Cuando recibí el encargo de escribir esta historia, pensé que no me extendería mucho. Y en ese pensar me mantuve hasta el final, porque como lector siempre he preferido los libros cortos a los largos. No obstante, no me queda más remedio que dar los rodeos que exija la construcción del relato. Porque tan estúpido es confundir la brevedad con el buen ritmo (...).
La dolorosa realidad fue que, sin siquiera planteárselo quien demonios tuviera que hacerlo, les habían montado un campamento de verano en nuestro campamento de verano. Es decir, habían desvestido a un santo para vestir a otro. Y eso, tarde o temprano, iba a tener sus consecuencias, porque no existe peor escuela que la del aburrimiento ni patria más salvaje que la juventud. (...)
Es lamentable cuando alguien que se dice lector no entiende nada de lo que ha leído, pero más triste es confundirlo todo. La vida con la literatura. Las personas con los personajes. El autor con el narrador. La verdad con la verosimilitud. Y, lo más preocupante, lo biográfico con lo autobiográfico. Sucede más de lo que cualquiera podría imaginar. Ir por la vida confundiéndolo todo es como no ir por la vida. No sé si me explico. Es una auténtica pena. (...)
En el año 2019 publiqué una novela titulada Un hombre bajo el agua. Fue un éxito de crítica y de ventas que, por qué no decirlo, me cambió la vida. En ella trataba algunos temas que siempre me habían obsesionado, pero que nunca me había atrevido a abordar literariamente. No es cuestión de que desmigaje aquí lo que ya traté en más de doscientas ochenta páginas, ahí está la novela para quien tenga interés, pero sí apuntaré que emplear en la construcción de la historia hechos de naturaleza biográfica propició que bastantes lectores pensaran que se trataba de una novela autobiográfica. Una auténtica pena, insisto. Allá donde la presentaba, siempre me planteaban las mismas preguntas. «¿Qué opina su pareja de que haya contado esto o aquello?» O «¿podría conocer a su madre? Parece una mujer fantástica». O «¿se sigue hablando con su suegro?». O «¿se acuerda de mí? Yo estuve con usted durante aquella peripecia». O «¿sabe que mi vida se parece mucho a la suya?». Todo era un disparate seguido de otro, la verdad. (...)

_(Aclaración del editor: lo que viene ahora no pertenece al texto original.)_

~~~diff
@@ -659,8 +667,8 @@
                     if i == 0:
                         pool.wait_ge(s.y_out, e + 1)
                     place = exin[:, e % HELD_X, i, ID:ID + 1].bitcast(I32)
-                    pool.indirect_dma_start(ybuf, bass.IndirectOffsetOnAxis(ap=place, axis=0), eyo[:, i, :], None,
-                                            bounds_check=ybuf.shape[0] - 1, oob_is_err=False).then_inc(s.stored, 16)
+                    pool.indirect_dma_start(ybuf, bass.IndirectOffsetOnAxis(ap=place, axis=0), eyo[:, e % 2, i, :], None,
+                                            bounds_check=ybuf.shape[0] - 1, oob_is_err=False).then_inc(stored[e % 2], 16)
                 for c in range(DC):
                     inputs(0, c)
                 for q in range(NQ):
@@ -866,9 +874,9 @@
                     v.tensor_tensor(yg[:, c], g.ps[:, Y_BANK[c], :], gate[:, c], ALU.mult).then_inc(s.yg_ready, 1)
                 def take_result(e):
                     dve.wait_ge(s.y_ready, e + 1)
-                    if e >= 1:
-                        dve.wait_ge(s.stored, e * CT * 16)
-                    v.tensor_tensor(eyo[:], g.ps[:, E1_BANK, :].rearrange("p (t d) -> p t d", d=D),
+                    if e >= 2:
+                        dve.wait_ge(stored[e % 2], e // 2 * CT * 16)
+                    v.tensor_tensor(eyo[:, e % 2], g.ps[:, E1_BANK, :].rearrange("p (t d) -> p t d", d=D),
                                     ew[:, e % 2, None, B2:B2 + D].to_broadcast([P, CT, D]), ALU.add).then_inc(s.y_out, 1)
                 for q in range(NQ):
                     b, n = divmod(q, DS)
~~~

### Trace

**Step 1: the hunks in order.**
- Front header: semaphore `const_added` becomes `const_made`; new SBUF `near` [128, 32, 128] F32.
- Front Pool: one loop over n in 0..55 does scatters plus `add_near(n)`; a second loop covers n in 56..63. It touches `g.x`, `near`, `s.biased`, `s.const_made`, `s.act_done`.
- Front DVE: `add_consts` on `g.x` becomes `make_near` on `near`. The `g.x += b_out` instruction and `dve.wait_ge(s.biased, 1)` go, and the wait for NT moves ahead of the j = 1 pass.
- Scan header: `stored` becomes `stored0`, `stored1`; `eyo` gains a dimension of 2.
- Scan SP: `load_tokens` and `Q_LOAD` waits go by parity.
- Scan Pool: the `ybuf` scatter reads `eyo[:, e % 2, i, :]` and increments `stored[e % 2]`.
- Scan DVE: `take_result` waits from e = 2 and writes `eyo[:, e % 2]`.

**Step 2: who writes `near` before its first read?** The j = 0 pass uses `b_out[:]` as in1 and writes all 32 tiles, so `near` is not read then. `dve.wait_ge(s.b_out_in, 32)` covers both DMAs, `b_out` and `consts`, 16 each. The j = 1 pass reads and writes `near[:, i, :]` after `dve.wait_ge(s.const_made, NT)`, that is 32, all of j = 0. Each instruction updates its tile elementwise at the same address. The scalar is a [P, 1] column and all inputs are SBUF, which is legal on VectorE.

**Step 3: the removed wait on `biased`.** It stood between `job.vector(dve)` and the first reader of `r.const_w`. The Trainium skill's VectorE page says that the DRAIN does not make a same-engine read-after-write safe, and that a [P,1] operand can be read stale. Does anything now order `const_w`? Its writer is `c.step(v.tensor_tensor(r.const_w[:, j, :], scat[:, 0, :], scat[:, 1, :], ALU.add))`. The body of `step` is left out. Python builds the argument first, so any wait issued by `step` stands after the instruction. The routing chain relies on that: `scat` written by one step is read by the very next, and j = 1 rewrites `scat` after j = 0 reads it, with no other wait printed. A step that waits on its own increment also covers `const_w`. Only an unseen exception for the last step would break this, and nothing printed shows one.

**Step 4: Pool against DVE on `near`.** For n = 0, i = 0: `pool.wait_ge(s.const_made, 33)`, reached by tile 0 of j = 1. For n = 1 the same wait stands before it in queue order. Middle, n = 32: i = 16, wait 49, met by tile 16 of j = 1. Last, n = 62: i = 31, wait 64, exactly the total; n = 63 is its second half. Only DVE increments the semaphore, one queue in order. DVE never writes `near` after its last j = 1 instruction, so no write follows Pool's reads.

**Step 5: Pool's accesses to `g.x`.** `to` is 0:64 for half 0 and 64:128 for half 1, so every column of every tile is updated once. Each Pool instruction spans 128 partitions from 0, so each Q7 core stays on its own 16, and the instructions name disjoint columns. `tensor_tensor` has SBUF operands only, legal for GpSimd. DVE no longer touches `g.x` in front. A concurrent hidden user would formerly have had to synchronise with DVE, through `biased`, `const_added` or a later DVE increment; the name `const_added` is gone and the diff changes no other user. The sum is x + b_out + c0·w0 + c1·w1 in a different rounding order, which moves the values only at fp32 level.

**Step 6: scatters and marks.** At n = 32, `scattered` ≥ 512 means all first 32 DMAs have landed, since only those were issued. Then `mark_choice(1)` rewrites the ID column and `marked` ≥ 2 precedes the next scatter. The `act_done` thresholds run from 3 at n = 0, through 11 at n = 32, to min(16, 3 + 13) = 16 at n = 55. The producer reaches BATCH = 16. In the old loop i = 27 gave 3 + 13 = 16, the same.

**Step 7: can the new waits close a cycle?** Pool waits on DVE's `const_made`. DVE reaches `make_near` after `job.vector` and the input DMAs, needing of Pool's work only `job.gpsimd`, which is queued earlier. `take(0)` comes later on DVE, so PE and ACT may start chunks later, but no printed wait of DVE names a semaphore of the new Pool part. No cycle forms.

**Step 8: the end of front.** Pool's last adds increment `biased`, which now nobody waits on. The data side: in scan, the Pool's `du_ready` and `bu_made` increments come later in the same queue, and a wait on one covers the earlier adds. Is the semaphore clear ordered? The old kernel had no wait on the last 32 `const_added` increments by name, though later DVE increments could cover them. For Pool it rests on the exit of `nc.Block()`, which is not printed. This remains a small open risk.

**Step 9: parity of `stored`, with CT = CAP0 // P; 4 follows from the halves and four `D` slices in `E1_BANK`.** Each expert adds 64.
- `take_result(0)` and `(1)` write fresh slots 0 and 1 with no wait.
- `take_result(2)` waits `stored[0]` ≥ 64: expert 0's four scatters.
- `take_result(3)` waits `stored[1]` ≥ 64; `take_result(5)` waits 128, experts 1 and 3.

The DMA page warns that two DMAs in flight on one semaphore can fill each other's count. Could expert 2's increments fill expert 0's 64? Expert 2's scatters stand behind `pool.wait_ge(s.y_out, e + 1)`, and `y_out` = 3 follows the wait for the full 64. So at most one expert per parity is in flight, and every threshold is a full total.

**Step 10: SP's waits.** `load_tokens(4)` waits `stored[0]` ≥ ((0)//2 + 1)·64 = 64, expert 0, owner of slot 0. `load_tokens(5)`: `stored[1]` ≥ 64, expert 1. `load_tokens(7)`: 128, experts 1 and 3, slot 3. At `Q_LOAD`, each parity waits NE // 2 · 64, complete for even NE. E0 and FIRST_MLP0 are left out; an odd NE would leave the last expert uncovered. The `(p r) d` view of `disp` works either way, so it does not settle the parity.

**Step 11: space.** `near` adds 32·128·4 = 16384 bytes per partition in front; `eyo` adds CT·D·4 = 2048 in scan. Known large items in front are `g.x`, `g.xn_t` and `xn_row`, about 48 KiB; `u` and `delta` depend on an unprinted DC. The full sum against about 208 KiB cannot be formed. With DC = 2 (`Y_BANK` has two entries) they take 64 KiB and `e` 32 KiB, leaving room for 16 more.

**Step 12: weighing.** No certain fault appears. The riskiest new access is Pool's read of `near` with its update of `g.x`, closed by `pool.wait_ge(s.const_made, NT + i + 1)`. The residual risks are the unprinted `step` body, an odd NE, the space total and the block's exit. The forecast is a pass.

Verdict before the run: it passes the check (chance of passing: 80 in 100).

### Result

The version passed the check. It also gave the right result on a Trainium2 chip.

un buen día, no hace tanto de esto, almorzando con un amigo escritor, me comentó que a veces es necesario escribir todas las páginas de un libro, publicarlo y que caiga en manos de los lectores para que sea posible hallar la siguiente historia que contar. Ahora me conviene pensar que tenía toda la razón del mundo. En su momento, en cambio, le dije que se trataba de una soberana gilipollez. (...)
Quienes saben de estas cosas afirman que los personajes secundarios son tan o más necesarios que los principales. Yo no diría tanto, pero reconozco que algunos de los secundarios con los que me he encontrado a lo largo y ancho de mis lecturas me han embelesado poderosamente. El problema es que en la novela moderna ya casi no sabemos quién es principal y quién es secundario. Las fronteras, como las cicatrices, si aprovechan la orografía, pueden pasar desapercibidas, y eso empuja al lector contemporáneo a un mar de dudas. Por no hablar, claro está, de los casos en que escritores, críticos, estudiosos y editores se acaban poniendo estupendos y nos cuentan que en tal o cual novela el protagonista es la ciudad, o la atmósfera, o el tono de la narración. Yo, que estudié Filología Hispánica y que he escrito algún que otro libro, he empezado a dejar meridianamente claro qué tipo de personaje es este o aquel, porque he llegado a la conclusión de que una de las principales razones por las que una persona abandona la lectura de cualquier libro, y especialmente de las novelas, es la orfandad de certezas. Que, bien mirado, es un mal que aqueja a ese individuo tan de nuestro tiempo, consumido por el azogue, la precipitación y la compulsividad (...).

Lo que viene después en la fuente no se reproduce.